+++ Exercise material +++

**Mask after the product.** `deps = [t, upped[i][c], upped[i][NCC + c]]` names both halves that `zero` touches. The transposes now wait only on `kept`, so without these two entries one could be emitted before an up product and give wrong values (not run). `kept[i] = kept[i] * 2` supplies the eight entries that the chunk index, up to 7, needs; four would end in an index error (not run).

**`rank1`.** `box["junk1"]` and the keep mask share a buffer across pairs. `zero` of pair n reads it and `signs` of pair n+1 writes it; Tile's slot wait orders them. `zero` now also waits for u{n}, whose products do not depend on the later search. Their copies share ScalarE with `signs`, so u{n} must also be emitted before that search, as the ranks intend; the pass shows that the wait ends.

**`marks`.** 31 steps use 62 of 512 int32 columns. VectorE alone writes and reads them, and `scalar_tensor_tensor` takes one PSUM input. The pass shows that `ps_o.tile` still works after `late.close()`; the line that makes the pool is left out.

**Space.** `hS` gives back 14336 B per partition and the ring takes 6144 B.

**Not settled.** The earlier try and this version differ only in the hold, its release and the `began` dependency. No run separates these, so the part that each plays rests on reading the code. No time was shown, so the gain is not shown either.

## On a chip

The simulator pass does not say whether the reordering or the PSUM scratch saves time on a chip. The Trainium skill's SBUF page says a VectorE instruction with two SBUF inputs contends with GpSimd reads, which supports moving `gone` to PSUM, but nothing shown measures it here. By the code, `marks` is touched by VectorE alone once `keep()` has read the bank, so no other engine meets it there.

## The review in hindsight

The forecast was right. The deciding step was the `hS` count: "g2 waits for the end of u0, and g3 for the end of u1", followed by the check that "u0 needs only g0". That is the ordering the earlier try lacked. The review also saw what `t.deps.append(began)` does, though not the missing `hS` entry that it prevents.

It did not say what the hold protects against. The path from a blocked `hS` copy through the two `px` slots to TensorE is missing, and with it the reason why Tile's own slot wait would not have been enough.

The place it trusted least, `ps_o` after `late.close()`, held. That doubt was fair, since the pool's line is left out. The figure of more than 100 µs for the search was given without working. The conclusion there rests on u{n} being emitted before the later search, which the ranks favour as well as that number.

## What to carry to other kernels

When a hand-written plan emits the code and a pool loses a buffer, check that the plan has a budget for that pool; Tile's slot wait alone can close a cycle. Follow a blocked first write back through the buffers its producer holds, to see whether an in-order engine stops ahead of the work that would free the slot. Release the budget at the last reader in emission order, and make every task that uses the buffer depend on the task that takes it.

+++

◆ Your objective:
Collect the complete line wherever the string "shows" appears in the records.

◆ Result for this exercise:
**`rank1`.** `box["junk1"]` and the keep mask share a buffer across pairs. `zero` of pair n reads it and `signs` of pair n+1 writes it; Tile's slot wait orders them. `zero` now also waits for u{n}, whose products do not depend on the later search. Their copies share ScalarE with `signs`, so u{n} must also be emitted before that search, as the ranks intend; the pass shows that the wait ends.
**`marks`.** 31 steps use 62 of 512 int32 columns. VectorE alone writes and reads them, and `scalar_tensor_tensor` takes one PSUM input. The pass shows that `ps_o.tile` still works after `late.close()`; the line that makes the pool is left out.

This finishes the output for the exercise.